"What are you doing the line for ?" m'a demandé à 15 h 06 cet après-midi une touriste américaine…
Faisions-nous la queue pour visiter un monument insolite ? Nous recueillir sur la tombe d'un mort prestigieux ?
Non.
Si nous étions trente à patienter dans une file délimitée élégamment par un cordon rouge, c'était "uniquement" pour rentrer chez ERES, le temple du maillot de bain branché.
"It's a very fashionable brand of swim-suites" ai-je expliqué à la dame très perplexe.
Après trente minutes, le portier m'ayant ouvert la porte, j'ai pu pénétrer… dans la ruche !

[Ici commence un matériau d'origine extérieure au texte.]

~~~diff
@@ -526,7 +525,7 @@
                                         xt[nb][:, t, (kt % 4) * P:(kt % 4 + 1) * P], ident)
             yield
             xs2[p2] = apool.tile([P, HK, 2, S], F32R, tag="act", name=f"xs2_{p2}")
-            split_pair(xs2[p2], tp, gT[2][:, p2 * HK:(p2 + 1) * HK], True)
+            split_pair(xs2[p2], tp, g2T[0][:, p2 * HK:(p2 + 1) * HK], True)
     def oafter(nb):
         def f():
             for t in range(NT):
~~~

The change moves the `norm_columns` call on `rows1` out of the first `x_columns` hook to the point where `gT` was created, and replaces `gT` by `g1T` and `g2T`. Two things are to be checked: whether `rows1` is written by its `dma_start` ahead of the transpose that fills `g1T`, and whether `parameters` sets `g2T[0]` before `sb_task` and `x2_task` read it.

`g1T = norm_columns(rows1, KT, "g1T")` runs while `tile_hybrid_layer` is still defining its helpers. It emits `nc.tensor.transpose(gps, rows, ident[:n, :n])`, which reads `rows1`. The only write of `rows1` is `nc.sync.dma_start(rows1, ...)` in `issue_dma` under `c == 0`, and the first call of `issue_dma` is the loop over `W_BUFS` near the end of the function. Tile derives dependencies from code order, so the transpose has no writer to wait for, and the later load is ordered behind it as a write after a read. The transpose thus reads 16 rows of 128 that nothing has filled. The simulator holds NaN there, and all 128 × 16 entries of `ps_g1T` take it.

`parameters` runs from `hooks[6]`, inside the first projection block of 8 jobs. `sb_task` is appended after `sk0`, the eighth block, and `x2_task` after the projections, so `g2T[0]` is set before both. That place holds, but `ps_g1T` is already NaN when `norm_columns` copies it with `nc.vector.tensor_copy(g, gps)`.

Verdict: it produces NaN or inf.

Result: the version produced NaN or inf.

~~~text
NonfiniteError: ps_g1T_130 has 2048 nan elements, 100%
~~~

Au premier étage, des Parisiennes de tous âges (certaines avec leur maman venues - les veinardes - signer le chèque) s'affairaient autour d'une petite dizaine de présentoirs classés par taille.
- Je pense qu'il vous faudrait la taille au-dessus, si ça vous serre…
- Un 42 ? Aaaah, mais vous n'y pensez pas ! a rétorqué la quinquagénaire perchée sur ses espadrilles à talons en satin vert enrubannée d'un une-pièce sans bretelles. Et d'essayer dans la foulée le "petit" paréo qui cachait son ventre comprimé.
- C'est pâââââs mal comme çâââââ. Non ?
Après une seconde queue de 15 minutes, celle-ci pour l'essayage, une vendeuse souriante m'a fait rentrer dans une cabine.
- Vous êtes deux, m'a-t-elle précisé diplomatiquement.
La dernière fois, on était 3, ai-je pensé, donc c'était plutôt une bonne nouvelle.
J'ai donc partagé mon intimité avec plusieurs clientes, visiblement convaincues que les réductions sur les maillots justifiaient - au moins en partie - cet exhibitionnisme forcé. Mais pas au point de dire "bonjour" à la nouvelle arrivante !
J'ai essayé dix maillots. 5 en 40. 5 en 42.
La vendeuse - étonnamment calme et disponible en ce jour fourmillant - m'a conseillée, ne négligeant pas au passage les compliments.
- Qu'est-ce qu'ils vous vont bien, m'a lancé une fille aux seins nus, qui essayait hors cabine son 15ème soutien-gorge.
- Vous devriez prendre les deux, a conseillé une autre.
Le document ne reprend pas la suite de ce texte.